世界のお菓子の歴史 2 中世からルネサンス時代
中世初期 (500 ~ 1300年頃)
オーブンの使用料として支払われた蜂蜜、鶏卵、バター、チーズ、小麦粉などから修道院、教会、パン屋でお菓子づくりが始まりました。キリスト教が力を持ち、ガレット、ゴーフルなど宗教に関する祭事用の菓子が多く生まれました。
この時代は幾度とない飢饉、伝染病の蔓延等で人口が減少したりして、菓子に関しては大きな進歩は見られませんでした。
この時期、その後のお菓子に大きな影響を与えたのがヨーロッパへの砂糖の伝播です。それまで地中海貿易という限られた範囲で取引されていましたが11~13世紀の十字軍遠征によって、広くヨーロッパに持ち帰られ、14世紀にはいってかなり豊富に使われるようになりました。
ルネサンス時代 (1300 ~ 1500年頃)
ヨーロッパ諸国の覇権争いは、植民地の確保或いは地理上の発見となり、ここからコーヒー、カカオ、スパイスなど新しい材料や各種香料がもたらされ、菓子も飛躍的に進歩しました。

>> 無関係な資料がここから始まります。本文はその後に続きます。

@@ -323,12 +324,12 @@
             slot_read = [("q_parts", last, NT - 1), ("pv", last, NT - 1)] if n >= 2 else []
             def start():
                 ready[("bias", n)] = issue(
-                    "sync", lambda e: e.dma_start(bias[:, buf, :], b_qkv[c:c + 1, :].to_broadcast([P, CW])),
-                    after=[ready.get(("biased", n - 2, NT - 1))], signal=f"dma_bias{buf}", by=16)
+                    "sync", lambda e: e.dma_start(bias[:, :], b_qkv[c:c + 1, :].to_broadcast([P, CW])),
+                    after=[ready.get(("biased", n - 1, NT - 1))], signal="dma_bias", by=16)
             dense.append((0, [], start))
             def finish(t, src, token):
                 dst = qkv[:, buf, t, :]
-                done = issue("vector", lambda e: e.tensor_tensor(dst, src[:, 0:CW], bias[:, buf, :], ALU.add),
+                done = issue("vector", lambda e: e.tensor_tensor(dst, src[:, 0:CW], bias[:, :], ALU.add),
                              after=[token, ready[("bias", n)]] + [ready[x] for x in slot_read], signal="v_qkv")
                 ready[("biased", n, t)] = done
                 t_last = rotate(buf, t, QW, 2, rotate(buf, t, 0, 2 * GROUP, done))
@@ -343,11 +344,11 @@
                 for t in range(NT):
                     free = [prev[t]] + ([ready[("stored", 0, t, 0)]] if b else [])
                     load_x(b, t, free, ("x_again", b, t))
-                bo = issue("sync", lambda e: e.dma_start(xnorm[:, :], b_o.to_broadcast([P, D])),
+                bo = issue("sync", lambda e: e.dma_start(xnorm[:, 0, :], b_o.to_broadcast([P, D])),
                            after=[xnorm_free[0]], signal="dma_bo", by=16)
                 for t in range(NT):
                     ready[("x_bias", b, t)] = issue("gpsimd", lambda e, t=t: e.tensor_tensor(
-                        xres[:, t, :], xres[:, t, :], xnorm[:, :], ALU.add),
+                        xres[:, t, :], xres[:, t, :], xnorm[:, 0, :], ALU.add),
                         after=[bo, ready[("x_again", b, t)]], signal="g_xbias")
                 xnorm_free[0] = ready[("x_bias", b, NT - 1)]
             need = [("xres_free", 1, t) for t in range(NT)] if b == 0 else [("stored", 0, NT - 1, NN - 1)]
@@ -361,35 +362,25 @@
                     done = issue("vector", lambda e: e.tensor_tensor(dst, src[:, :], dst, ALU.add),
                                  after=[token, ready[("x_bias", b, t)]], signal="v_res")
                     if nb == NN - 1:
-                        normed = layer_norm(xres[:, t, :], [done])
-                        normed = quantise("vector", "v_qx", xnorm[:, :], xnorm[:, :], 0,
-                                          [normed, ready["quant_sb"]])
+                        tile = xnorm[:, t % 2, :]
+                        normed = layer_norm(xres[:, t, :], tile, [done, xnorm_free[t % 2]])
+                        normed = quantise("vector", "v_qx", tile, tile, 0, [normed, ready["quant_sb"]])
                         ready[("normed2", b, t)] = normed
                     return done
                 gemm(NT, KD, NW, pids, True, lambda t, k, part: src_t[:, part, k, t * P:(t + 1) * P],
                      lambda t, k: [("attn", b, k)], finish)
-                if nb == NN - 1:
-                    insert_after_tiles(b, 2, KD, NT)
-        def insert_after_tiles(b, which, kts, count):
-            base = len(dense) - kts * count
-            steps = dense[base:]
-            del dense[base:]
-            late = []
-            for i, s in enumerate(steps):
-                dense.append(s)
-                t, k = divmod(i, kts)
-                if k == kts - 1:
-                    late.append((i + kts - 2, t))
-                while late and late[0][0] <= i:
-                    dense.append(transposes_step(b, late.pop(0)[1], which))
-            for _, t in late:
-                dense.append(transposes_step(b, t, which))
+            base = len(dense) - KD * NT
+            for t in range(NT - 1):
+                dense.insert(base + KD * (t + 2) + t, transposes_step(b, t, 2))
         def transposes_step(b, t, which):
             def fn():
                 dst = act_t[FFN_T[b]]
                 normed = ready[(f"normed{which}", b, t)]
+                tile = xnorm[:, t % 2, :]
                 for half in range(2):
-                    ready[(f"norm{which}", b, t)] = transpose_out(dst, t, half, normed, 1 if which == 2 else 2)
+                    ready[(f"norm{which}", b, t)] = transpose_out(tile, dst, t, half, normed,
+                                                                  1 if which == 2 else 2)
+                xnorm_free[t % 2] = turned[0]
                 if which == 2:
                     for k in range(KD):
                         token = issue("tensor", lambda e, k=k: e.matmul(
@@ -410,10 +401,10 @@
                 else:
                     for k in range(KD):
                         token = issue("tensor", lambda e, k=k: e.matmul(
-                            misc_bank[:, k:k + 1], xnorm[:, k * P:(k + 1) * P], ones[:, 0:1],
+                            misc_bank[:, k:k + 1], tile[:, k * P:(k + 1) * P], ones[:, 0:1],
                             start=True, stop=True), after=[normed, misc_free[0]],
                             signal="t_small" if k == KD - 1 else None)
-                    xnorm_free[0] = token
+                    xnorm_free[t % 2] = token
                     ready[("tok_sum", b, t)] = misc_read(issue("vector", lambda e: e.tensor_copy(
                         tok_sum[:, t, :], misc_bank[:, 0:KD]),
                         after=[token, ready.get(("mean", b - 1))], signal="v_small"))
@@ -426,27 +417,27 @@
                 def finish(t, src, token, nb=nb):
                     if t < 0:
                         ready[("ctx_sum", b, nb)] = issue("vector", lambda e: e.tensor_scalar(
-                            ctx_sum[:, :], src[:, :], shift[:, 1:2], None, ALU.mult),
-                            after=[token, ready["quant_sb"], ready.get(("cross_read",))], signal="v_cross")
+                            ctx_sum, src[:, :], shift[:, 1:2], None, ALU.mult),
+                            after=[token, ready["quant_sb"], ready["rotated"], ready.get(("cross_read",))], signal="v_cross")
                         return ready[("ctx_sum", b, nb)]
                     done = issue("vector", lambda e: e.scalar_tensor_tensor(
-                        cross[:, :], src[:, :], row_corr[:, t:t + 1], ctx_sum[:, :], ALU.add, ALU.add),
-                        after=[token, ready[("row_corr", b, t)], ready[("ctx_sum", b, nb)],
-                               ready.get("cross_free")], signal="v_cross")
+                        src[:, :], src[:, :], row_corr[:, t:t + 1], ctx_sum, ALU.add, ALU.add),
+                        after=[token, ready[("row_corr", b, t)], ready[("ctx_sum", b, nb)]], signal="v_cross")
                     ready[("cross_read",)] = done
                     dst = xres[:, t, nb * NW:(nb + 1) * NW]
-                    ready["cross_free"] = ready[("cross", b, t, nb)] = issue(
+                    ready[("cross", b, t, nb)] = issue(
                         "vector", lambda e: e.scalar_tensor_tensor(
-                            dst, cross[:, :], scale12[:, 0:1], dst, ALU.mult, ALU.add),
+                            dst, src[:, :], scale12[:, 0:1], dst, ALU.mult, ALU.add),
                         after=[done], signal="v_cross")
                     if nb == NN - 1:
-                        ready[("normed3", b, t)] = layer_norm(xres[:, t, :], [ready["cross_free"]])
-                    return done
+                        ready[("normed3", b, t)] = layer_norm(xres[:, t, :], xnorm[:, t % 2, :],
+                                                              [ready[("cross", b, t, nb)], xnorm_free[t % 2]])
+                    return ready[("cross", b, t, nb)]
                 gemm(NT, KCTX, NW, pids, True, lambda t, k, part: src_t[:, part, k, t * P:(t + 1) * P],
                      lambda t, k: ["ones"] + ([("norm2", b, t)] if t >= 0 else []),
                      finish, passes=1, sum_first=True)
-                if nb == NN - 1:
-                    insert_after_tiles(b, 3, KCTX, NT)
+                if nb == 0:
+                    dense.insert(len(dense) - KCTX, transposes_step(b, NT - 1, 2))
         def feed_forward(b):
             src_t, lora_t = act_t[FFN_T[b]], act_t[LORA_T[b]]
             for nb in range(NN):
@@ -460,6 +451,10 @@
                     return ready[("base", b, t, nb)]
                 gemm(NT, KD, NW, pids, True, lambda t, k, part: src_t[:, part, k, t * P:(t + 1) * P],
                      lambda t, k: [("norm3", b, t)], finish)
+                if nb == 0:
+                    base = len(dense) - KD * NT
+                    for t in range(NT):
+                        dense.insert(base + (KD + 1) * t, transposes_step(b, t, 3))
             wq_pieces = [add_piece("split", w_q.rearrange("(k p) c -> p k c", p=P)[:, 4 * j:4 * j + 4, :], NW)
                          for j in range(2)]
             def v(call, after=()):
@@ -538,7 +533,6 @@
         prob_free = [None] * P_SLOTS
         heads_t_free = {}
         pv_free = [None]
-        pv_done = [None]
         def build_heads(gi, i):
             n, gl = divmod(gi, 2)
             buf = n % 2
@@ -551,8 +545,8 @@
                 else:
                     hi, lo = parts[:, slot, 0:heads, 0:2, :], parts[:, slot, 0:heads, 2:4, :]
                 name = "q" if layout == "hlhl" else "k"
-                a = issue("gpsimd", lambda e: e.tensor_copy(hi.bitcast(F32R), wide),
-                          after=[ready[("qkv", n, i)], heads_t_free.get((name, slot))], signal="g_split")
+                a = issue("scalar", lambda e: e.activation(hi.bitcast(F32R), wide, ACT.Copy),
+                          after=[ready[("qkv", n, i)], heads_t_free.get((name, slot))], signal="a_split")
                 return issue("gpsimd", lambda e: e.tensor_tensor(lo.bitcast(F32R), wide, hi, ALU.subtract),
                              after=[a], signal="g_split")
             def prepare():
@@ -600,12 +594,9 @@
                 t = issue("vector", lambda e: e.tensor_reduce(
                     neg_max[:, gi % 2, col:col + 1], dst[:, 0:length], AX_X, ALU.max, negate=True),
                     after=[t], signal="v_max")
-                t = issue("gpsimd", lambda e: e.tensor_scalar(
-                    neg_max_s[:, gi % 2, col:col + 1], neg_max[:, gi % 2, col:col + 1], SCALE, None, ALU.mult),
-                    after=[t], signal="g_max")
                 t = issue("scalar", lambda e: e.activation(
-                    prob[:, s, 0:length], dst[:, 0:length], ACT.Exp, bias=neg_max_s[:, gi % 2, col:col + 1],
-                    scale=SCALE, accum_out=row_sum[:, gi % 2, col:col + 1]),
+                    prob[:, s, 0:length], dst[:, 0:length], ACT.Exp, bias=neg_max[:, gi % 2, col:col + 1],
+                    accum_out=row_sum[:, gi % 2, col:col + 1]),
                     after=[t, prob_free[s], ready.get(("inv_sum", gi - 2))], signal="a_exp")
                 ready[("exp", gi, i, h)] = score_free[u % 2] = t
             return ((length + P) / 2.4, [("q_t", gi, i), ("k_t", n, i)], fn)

フランスでは、タルト等のお菓子、スペインではカステラやコンペイ糖等のコンフィズリー(糖菓)、チョコレート、イタリアでは暑い夏をしのぐために氷菓(シャーベット)等が発達しました。
当時、文化の先進地はローマの伝統を受け継ぐイタリアでしたが、政治的にはフランスが次第に力をつけ、イタリア、スペイン、オーストラリア、ポーランドなどの各国がフランスと政略的な婚儀を交わしあいました。

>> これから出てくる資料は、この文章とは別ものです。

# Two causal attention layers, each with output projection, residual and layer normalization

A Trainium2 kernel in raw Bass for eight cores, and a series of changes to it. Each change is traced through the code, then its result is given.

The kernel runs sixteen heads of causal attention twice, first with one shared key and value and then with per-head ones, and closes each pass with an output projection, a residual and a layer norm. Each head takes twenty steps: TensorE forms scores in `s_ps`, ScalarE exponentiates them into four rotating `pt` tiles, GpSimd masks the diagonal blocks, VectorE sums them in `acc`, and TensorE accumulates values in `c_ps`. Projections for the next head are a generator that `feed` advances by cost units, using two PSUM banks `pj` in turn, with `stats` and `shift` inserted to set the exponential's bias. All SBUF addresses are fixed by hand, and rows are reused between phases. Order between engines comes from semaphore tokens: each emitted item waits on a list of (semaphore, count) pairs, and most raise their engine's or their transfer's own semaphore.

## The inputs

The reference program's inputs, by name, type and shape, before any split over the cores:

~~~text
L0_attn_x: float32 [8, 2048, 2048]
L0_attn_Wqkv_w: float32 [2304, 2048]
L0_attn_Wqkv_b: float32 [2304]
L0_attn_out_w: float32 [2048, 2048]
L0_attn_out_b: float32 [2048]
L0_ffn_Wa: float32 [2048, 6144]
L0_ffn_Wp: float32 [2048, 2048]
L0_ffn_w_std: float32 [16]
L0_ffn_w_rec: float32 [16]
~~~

それにともない、それぞれ各国・各地で作られてきた菓子がフランスに集りました。
その典型が、1533年に行われたフランスのアンリ2世とイタリア・メディチ家出身のカトリーヌ・ド・メディシスとの間の婚儀です。メディチ家は 当時文化的に進んでいたイタリアの全ての生活様式を供に彼女を嫁がせたのです。お菓子についても、製菓職人もフランスに伴われて氷菓(シャーベット)、マコロン、ビスキュイなどの菓子が持ち込まれました。